The Forgetting Trail
Filed under: Mirecourt Flora | Stealth Botanicals | Emotional Parasites
Contributor: FDG Field Botanist No. 6
Last updated: May 2025

Overview
Twisting just beneath the surface of the Mirecourt’s loneliest bog paths grows a rare and bitter plant known as Lanethrush Root. Named for the soft lanethrushing sound made as its thorns are pulled from wet ground, this pale-rooted herb is prized by scouts and feared by romantics.
Lanethrush Root doesn’t simply conceal footsteps.
It conceals significance—blurring the emotional bonds that hold someone visible in memory.
Appearance
- Structure: Thick, gnarled root structure, often exposed in marsh erosion or rotted treefall.
- Thorns: Dark brown to black, hooked and brittle, sometimes still bearing tatters of fabric from previous handlers.
- Sap: Pale blue, almost milk-glass in colour, and faintly glowing under moonlight or in the presence of mourning.
- Smell: Sweetly metallic—some describe it as “like pennywater or wet blood oranges.”

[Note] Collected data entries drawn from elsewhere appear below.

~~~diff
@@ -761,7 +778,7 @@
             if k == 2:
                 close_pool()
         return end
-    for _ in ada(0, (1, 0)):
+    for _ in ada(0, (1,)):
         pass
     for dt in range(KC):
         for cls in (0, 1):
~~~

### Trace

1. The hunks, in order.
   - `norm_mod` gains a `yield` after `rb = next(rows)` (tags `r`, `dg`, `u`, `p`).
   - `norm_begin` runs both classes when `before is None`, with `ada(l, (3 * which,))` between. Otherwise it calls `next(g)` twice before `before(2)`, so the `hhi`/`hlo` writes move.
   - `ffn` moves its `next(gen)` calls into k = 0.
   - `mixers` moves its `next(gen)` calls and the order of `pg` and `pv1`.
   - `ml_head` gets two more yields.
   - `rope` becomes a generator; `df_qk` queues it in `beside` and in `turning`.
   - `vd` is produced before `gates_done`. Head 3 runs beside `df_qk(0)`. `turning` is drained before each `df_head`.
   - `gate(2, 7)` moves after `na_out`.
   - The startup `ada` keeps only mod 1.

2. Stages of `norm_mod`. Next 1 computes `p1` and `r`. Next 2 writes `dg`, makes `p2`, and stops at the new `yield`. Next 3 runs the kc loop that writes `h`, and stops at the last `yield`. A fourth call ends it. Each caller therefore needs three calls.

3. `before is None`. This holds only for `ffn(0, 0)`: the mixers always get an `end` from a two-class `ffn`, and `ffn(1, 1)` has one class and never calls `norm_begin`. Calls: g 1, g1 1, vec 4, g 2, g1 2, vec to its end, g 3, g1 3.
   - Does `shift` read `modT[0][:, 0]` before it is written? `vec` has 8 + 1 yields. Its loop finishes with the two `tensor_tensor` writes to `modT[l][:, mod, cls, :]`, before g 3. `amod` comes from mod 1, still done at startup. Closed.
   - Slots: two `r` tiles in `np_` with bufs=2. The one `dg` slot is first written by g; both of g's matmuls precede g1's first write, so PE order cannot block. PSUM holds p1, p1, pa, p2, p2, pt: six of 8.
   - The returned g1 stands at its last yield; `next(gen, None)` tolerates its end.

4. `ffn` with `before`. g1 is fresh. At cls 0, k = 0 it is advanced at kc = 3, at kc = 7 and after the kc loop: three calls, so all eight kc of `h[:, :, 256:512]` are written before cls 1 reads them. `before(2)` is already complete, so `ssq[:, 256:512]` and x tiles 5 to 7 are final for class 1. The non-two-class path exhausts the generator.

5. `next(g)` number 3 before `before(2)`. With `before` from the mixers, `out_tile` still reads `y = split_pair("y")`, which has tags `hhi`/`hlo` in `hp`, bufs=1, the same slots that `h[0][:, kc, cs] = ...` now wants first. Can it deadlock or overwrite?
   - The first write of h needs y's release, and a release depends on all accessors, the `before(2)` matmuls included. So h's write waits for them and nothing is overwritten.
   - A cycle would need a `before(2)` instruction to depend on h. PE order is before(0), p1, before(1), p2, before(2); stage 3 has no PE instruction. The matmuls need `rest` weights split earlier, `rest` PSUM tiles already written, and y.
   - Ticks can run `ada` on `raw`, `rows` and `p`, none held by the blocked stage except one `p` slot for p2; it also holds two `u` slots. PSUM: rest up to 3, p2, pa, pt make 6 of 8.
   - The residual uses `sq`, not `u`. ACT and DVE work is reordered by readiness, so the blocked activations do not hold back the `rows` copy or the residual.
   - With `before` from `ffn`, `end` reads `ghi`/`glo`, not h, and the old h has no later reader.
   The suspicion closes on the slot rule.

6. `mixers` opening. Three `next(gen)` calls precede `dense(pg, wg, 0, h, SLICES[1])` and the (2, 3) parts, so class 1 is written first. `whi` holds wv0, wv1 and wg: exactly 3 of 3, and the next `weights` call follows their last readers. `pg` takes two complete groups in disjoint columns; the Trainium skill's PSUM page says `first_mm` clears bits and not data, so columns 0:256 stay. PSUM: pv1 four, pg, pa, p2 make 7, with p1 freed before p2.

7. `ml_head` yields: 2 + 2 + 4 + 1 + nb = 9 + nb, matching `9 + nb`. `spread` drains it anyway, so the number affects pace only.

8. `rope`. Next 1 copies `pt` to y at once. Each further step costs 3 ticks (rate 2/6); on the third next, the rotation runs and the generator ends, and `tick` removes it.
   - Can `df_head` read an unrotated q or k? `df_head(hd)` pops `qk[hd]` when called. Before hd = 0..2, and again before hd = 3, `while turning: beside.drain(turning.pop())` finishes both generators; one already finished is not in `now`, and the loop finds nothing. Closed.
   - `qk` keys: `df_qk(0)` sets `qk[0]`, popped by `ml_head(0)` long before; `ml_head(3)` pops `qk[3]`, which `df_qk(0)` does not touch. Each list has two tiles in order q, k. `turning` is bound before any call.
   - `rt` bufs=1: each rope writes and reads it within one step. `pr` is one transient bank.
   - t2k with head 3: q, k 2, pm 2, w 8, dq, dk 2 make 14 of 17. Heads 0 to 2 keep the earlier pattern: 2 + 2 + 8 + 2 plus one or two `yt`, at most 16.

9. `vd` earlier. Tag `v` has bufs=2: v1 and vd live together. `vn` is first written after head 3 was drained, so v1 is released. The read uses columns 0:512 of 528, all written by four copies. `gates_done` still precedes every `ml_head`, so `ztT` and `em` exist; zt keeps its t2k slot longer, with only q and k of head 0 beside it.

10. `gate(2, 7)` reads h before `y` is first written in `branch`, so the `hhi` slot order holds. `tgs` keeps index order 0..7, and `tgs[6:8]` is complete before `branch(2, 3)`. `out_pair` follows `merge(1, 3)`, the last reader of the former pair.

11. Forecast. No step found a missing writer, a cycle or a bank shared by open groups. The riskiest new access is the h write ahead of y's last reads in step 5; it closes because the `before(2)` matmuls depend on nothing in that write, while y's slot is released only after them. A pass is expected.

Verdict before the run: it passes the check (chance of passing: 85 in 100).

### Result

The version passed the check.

The plant is rarely seen flowering, but its blossoms (when found) are described as:
- translucent grey
- warm to the touch
- shrivelling immediately upon being named
Fae Realm Use
In Mirecourt, Lanethrush Root is harvested and crushed into a mud-black paste used by:
- scouts, who apply it to their boots to leave no trace
- emissaries, who smear it on their wrists before entering human settlements
- the Mud-Queen’s messengers, who must cross places where they’ve already been forgotten
Those who use it are said to be:
- unseen by former lovers
- unheard by those who called them friend
- lost to those who once remembered
It’s not invisibility—it’s emotional displacement.
Effect on Earth
Human exposure to Lanethrush Root causes temporary emotional vanishing, but only within existing personal connections:
- Immediate Effects (Topical or Inhaled):
- Becomes unnoticeable to anyone who loves, remembers, or mourns them
- Strangers, enemies, or indifferent acquaintances still perceive them normally
- Effect lasts between 11 and 40 minutes, depending on dosage
- Aftereffect:
Upon reappearance, the user often experiences:- profound, inexplicable loneliness
- the sense of having walked through a world where no one missed them
- phantom voices calling their name from great distances
- sometimes brief episodes of derealisation
One operative described it as “being the ghost at your own wake.”
Folklore and Field Signs
- The Cold Glow Beneath the Muck:
If the marsh path glows slightly blue on a moonless night, you may be stepping over Lanethrush Root—or over someone recently vanished. - Lover’s Curse:
In older tales, betrayed lovers would brew root tea and drink it at night so their former beloved would walk past them without ever seeing them again. Most died within a month—from cold, grief, or silence. - Scout’s Folly:
A well-known FDG training tale warns that overuse of Lanethrush leads to erasure from personal records—photos blurred, letters rewritten. No known cases have confirmed this. Yet.
Harvesting and Handling
- Roots must be pulled with hooked bone tools, as metal seems to dull the sap’s glow.
- Gloves lined with salt or waxed linen are advised.
- Never speak the name of someone you love while carrying the root—doing so may sever the bond for the duration of its effect.
Storage:
- Keep wrapped in dead moss
- Store near mirrors
- Never refrigerate
Summary for Field Operatives
| Trait | Detail |
|---|---|
| Threat Level | Low, but psychologically destabilising. |
| Signs of Presence | Pale glow in marsh soil, sudden silence from companions, fading footprints |
| Containment Risk | Moderate. Root spoils when named aloud. Effects linger emotionally. |
| Engagement Advice | Do not apply without clearance. If affected, remain near strangers and record your own name every 30 minutes. Seek reconnection rituals immediately. Avoid mirrors.** |
Quote from Field Report #241:
“I saw my brother on the path. He was walking toward me—coat torn, eyes lost. But when I called out, he stepped around me like I was wind.
I didn’t realise I’d stepped through his footprint until later. I haven’t seen him since.”